✅ Category: Distributed Transactions / Microservices
✅ Problem: How to maintain data consistency across multiple microservices without 2PC (two-phase commit).
✅ Solution: Break long transactions into a series of local transactions. Each has a compensating action (undo) if something fails.
🔑 Key Points
Orchestration Saga → Central coordinator tells services what to do.
Choreography Saga → Services listen to events and react accordingly.
Each step = Local transaction + Possible compensating action.
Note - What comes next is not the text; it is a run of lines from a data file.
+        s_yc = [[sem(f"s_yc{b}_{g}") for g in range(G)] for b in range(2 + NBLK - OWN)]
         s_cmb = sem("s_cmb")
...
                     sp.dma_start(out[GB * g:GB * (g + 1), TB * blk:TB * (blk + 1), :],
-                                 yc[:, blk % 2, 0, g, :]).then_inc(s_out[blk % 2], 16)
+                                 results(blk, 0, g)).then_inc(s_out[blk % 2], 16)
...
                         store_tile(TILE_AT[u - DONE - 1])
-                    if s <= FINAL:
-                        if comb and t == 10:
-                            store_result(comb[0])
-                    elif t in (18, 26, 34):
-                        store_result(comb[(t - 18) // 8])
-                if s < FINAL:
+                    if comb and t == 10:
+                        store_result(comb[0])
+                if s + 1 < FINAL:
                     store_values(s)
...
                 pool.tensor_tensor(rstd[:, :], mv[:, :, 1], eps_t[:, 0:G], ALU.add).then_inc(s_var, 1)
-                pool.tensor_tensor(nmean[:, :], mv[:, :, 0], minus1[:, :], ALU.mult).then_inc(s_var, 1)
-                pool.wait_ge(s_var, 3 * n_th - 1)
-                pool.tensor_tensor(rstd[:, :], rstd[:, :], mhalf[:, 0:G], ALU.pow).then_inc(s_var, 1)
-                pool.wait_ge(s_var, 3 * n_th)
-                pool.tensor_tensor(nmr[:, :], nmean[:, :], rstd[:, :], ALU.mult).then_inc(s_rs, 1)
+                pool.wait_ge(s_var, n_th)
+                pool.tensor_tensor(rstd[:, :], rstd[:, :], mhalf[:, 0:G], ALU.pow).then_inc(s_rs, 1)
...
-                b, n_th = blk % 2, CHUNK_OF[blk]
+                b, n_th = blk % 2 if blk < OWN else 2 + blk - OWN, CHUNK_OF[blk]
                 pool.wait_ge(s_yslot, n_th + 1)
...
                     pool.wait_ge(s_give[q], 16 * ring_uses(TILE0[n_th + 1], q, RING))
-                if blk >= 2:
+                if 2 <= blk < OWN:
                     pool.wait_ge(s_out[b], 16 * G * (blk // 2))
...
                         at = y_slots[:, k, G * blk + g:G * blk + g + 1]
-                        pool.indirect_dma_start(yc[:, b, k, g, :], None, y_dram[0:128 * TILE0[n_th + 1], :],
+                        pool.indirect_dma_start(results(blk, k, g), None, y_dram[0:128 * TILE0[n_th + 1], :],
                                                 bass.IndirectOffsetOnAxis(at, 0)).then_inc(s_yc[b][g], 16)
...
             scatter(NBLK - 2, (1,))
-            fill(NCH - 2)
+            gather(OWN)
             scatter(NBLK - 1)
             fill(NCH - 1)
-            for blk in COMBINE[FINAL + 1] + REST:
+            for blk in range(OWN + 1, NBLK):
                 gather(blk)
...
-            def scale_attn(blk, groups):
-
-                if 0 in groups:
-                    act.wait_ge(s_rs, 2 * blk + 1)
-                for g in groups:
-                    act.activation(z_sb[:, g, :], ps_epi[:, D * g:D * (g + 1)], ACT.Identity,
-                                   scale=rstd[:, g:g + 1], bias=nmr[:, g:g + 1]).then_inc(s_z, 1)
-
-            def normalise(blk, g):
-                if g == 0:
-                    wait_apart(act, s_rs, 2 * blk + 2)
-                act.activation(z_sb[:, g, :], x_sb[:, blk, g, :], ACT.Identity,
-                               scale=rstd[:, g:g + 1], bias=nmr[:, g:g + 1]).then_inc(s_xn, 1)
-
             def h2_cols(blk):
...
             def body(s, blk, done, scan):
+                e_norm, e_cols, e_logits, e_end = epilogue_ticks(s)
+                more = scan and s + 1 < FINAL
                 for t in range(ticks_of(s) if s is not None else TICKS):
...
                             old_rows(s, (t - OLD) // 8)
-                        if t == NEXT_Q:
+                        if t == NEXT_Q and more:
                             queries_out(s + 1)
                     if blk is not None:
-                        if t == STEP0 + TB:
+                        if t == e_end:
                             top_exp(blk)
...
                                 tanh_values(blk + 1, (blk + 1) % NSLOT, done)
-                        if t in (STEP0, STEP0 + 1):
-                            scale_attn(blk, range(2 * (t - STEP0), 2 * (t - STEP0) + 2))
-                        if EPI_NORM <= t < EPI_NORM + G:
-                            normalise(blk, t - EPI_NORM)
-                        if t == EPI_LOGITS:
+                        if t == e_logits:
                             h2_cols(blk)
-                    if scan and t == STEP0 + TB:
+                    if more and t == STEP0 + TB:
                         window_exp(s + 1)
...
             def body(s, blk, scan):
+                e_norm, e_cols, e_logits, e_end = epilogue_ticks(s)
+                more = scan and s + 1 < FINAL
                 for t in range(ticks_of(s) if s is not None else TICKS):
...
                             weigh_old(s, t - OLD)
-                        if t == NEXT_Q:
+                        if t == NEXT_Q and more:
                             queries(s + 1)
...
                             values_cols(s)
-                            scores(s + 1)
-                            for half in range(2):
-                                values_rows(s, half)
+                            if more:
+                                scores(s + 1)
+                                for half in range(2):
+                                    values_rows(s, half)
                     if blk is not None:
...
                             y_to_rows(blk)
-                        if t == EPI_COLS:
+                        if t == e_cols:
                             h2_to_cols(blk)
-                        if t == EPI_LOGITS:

🖥️ C# Example – E-Commerce Order (Orchestration Saga)
Scenario:
Place Order
Reserve Payment
Update Inventory
If failure → rollback via compensating transactions
// Step definitions
public interface ISagaStep
{
Task ExecuteAsync();
Task CompensateAsync();
}
public class PaymentStep : ISagaStep
{
public async Task ExecuteAsync() => Console.WriteLine("✅ Payment Reserved");
public async Task CompensateAsync() => Console.WriteLine("❌ Payment Refunded");
}
public class InventoryStep : ISagaStep
{
public async Task ExecuteAsync() => Console.WriteLine("✅ Inventory Updated");
public async Task CompensateAsync() => Console.WriteLine("❌ Inventory Restored");
}
// Orchestrator
public class SagaOrchestrator
{
private readonly List<ISagaStep> _steps = new();
public void AddStep(ISagaStep step) => _steps.Add(step);
public async Task ExecuteAsync()
{
var executedSteps = new Stack<ISagaStep>();
try
{
foreach (var step in _steps)
{
await step.ExecuteAsync();
executedSteps.Push(step);
}
Console.WriteLine("🎉 Saga Completed Successfully!");
}
catch
{
Console.WriteLine("⚠️ Error! Starting Compensation...");
while (executedSteps.Count > 0)
await executedSteps.Pop().CompensateAsync();
}
}
}
Usage:
var saga = new SagaOrchestrator();
saga.AddStep(new PaymentStep());
saga.AddStep(new InventoryStep());
await saga.ExecuteAsync();
🌍 Real-World Example
📌 Remember in Interview
Saga = Long transaction broken into smaller steps.
Each step = do + undo (compensating action).
Two styles: Orchestration (central brain) vs Choreography (event-driven).
Prevents inconsistency in distributed microservices.